Résolution adoptée lors de l'assemblée des délégué·es de la JS Suisse du 17 mai 2025 à Sierre (VS)

Cet été 2025, la Suisse sera pour la première fois hôte du 14e championnat d’Europe féminin de football — une occasion de se réjouir des réalisations féministes obtenues, mais qui nous rappelle aussi tout le travail encore nécessaire pour atteindre l’égalité réelle.

Pendant la Première Guerre mondiale, le football féminin s’est démocratisé d’un coup : beaucoup d’hommes avaient dû partir à la guerre et les fédérations dépendaient de l’arrivée de nouvelles·eaux joueuse·eurs. Ce mouvement s’est cependant tout de suite heurté à des débats portant sur les différences physiques et stéréotypes. Les femmes étaient jugées dénuées des caractéristiques de force et d’agressivité alors représentées comme biologiquement nécessaires pour jouer au football[1]. La capacité d’enfanter a ainsi été mise en avant comme supposément incompatible avec le fait de jouer au football[2]. La division binaire du genre et sa représentation demeuraient ainsi intactes, le football était une activité "naturellement" masculine. Cette répartition n’est cependant pas le fruit de lois naturelles, elle est construite socialement. Le maintien de ces frontières sociales au seul groupe des hommes permet de maintenir la masculinité traditionnelle et hégémonique[3] et de se distinguer des personnes FLINTA ainsi que des autres formes de masculinité[4]. S’il y a une chose que le football masculin ne peut pas faire, c’est donc d’initier des changements sociaux. Il est le produit d’une société patriarcale et capitaliste qui promeut le culte de la masculinité et l’identification à celle-ci[5].

On le voit d’un simple coup d’œil à la situation suisse : la route des femmes dans le football a été longue et semée d’embûches et de résistances. Quand deux femmes ont demandé à l’Association suisse de football (ASF) d’être autorisées à participer à des matchs officiels, leur demande a été rejetée. C’est en 1965 que des femmes ont été autorisées pour la première fois à officier comme arbitres, et uniquement en raison du manque de personnes disponibles. L’équipe nationale masculine existait depuis 1905, mais les femmes ont dû attendre 1972 pour une équipe féminine. Au vu de ce parcours historique, il est peu surprenant que le football masculin soit plus fortement institutionnalisé et organisé aujourd’hui.

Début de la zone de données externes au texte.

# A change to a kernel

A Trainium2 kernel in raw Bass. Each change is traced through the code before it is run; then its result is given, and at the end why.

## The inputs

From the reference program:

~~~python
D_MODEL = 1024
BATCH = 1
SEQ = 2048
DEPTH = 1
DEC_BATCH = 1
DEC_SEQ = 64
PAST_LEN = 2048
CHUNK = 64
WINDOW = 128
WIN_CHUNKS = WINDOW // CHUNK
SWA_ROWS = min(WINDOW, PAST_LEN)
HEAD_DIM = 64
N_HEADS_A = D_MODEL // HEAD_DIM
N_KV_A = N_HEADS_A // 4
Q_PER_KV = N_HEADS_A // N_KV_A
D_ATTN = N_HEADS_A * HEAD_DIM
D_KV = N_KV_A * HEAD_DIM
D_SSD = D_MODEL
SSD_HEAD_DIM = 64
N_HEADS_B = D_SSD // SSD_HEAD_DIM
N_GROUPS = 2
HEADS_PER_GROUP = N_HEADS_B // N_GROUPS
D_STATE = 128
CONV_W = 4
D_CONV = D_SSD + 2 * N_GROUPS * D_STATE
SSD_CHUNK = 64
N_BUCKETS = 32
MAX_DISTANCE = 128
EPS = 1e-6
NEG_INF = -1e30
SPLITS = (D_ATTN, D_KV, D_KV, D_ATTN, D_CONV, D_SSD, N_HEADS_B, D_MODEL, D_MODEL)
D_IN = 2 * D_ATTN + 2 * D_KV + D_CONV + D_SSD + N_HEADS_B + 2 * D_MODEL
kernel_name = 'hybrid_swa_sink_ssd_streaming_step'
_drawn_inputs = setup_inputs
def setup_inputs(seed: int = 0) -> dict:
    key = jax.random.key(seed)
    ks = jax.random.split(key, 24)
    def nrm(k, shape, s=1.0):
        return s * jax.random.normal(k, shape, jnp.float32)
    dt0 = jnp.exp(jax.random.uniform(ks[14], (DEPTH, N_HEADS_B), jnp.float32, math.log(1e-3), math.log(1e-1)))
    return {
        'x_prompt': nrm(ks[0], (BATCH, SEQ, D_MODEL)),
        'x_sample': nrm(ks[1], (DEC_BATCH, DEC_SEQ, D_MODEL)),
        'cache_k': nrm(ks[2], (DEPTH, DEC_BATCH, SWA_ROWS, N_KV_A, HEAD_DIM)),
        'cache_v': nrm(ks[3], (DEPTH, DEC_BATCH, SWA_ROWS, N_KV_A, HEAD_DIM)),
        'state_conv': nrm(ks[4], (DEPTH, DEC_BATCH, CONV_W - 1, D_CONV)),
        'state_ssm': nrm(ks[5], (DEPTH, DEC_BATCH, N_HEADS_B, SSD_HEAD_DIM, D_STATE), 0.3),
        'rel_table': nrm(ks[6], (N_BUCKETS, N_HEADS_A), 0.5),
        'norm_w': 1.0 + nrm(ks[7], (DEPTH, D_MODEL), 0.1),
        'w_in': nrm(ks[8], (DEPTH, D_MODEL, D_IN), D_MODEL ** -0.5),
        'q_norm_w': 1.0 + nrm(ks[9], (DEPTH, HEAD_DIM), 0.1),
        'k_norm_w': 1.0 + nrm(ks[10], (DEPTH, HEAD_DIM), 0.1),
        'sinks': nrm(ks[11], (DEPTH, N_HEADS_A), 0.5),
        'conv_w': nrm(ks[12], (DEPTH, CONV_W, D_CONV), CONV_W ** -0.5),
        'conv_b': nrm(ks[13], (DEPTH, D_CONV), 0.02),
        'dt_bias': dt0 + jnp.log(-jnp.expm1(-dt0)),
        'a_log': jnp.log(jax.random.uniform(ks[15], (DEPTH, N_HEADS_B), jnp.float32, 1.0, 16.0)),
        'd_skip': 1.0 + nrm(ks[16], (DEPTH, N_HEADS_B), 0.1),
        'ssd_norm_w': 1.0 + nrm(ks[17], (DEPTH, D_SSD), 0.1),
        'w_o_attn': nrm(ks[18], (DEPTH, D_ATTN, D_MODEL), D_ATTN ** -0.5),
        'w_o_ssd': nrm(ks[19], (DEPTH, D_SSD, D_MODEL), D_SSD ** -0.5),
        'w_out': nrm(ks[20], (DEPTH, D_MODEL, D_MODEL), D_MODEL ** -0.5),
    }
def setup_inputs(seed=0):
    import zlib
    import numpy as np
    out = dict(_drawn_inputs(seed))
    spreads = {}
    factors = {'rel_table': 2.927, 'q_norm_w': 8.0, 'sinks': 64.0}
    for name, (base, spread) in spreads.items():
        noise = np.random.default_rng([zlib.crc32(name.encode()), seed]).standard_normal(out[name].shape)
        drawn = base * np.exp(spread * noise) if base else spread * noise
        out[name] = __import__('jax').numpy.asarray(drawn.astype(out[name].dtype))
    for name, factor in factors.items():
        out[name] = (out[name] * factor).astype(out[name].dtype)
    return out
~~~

Les différences sont encore choquantes à l’heure actuelle. Seules 12 % des joueuse·eurs sous contrat sont des femmes ; la part d’arbitres féminines est de 2,6 % seulement, et il y a seulement 2500 entraîneuses sur un total de 34 000 tous genres confondus (soit 8 % environ)[6]. Ces nombres sont très clairs : l’accès et la participation des femmes au football sont encore fortement compliquées en Suisse. Cependant, les personnes TINA subissent particulièrement l’exclusion, avant tout pour des raisons de séparation binaire et des positions transphobes. Beaucoup renoncent complètement à faire du sport alors qu’elles et ils auraient voulu être active·ifs. Elles et ils rencontrent spécialement des problèmes en raison de l’absence d’équipements et tenues, douches ou toilettes neutres en termes de genre, ainsi qu’un manque d’acceptation de la diversité de genre au sein des associations et fédérations[7].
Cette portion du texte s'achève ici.